Restaurant Worker
requested her testimony be anonymous for web 

My name is A. and I am a 38 year old single mother.  I worked in the restaurant industry for over 15 years and am very much in support of the Fair Workweek legislation.  Restaurant, retail and hospitality work can all be wonderful ways to supplement one’s income and also a great way to support a family however advance notice in scheduling is a necessity in making it work for both the worker and the worker’s family.  

In 2012, after giving birth to my child, I went back to work in the restaurant I had been working in for 5 years.  The establishment had always provided me with an income that I could live on and now that I was a mother it seemed even more ideal as it was close to home and within walking distance.  I had hit hard financial times during my high risk pregnancy and in my fifth month my doctor had ordered me to stop working and to stay off my feet.
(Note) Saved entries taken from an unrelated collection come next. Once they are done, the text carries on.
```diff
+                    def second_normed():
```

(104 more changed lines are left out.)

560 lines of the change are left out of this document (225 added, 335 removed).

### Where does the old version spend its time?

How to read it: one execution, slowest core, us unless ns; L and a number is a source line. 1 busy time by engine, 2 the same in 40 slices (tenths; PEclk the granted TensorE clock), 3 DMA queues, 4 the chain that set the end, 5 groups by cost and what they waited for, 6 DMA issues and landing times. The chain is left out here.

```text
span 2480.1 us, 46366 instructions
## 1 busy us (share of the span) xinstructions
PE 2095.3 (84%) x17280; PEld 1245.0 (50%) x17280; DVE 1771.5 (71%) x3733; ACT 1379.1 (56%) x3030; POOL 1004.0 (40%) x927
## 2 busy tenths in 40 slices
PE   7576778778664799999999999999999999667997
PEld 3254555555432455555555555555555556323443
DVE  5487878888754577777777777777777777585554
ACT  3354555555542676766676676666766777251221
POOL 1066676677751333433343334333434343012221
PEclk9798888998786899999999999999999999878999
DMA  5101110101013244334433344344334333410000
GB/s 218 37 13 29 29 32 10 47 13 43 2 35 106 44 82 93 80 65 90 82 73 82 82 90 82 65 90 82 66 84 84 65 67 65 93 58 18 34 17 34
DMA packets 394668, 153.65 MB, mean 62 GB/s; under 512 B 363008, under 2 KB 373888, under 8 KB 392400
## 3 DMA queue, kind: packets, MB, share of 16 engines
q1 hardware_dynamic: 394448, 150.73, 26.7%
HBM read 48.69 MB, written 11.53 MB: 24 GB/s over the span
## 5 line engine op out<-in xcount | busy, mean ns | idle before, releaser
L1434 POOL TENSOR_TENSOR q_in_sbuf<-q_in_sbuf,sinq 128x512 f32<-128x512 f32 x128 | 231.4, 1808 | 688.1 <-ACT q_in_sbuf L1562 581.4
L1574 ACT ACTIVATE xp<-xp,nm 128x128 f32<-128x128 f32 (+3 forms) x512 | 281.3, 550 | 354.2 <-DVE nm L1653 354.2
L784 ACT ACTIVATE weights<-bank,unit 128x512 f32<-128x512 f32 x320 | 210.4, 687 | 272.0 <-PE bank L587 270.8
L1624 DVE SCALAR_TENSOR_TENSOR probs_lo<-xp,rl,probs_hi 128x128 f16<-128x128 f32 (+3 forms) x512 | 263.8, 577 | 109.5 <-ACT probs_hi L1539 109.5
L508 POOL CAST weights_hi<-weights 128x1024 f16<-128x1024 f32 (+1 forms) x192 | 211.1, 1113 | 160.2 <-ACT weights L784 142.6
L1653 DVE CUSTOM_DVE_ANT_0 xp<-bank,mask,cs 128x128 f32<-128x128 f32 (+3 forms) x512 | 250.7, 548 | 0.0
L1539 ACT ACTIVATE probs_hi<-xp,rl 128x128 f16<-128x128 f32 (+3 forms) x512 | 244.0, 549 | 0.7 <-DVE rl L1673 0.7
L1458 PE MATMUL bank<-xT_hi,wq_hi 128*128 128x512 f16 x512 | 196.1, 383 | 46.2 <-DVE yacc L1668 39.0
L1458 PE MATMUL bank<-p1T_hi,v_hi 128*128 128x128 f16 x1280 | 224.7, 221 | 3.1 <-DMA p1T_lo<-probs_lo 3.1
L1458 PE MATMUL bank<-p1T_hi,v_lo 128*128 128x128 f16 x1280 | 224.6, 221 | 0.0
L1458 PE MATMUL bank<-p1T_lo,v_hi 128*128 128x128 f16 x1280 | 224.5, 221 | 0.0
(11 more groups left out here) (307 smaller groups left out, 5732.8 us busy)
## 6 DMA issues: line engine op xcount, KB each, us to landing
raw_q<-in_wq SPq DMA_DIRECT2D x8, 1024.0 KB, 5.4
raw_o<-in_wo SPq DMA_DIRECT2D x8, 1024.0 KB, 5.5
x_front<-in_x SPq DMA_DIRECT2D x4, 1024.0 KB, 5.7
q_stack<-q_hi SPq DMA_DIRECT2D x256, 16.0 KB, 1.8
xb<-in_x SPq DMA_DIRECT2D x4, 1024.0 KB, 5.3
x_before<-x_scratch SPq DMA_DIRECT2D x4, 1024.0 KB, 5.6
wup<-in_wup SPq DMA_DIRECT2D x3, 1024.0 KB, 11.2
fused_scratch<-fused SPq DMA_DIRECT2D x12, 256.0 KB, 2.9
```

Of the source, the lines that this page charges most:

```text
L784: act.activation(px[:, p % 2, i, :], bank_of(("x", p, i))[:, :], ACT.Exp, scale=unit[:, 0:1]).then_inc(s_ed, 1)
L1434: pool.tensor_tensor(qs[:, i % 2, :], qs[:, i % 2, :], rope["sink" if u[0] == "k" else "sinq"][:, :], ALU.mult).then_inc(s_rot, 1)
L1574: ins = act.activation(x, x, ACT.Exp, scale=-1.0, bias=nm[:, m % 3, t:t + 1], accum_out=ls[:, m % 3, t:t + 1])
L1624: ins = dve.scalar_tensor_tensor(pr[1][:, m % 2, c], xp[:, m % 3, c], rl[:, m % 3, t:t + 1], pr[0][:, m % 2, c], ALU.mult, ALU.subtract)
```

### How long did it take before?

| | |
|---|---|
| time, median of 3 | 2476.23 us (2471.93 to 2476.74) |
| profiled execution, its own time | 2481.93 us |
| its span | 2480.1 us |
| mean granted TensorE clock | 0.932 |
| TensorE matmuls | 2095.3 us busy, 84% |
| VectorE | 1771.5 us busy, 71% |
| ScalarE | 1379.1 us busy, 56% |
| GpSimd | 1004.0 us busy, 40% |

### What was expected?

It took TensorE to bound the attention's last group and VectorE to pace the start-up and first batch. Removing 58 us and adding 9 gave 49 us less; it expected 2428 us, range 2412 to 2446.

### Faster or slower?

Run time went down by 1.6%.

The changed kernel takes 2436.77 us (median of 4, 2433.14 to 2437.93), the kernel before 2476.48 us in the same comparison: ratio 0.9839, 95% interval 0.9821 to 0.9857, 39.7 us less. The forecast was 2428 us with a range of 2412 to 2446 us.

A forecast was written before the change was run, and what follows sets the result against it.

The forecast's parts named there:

I had sold my vehicle in order to make ends meet and to keep the roof over my head so having a job I could walk to was a blessing. When I was medically able I immediately went back to work but quickly realized that the flexibility I had personally enjoyed as a single person with no children was now gone and in its place were the worries and concerns of a single mother.   I was now scrambling every week to arrange for childcare. In an industry where a regular shift can go until 11pm, midnight and sometimes even 2am it was already difficult to find childcare because of the late hours I kept. That difficulty became an impossibility many weeks as I was given my schedule sometimes only three or four days in advance. I gave up a number of lucrative shifts during that time period; shifts that would’ve paid my rent, bought formula or diapers and most importantly, provided me with an income that would help me work my way off of public assistance.   I was forced to give those shifts up because I did not have enough advance notice to arrange for childcare especially childcare that would allow me to work until the wee hours of the morning. I did not have an arsenal of help in those first 12 months. I was a new mother. I did not yet have a gaggle of friends who were also mothers and willing to lend a hand. My son did not have any grandparents, aunts or uncles who could pitch in. It was just us and as hard as it was to do most everything under those circumstances, by far the most difficult thing I had to do every day was figure out how I was going to be able to work.  

Because I was not able to work as much as I had before having a child, I ended up staying on public assistance longer than I would’ve liked.  I’d hoped that I would be able to work enough to support us but without advance notice of my schedule I was left too often with no childcare options and forced to give shifts away to others who had more flexibility.  Other nights I would go into work only to find that I wasn’t needed, that the childcare I had arranged was all for nothing, and the money I had depended on making was now just a fleeting hope that would never materialize.  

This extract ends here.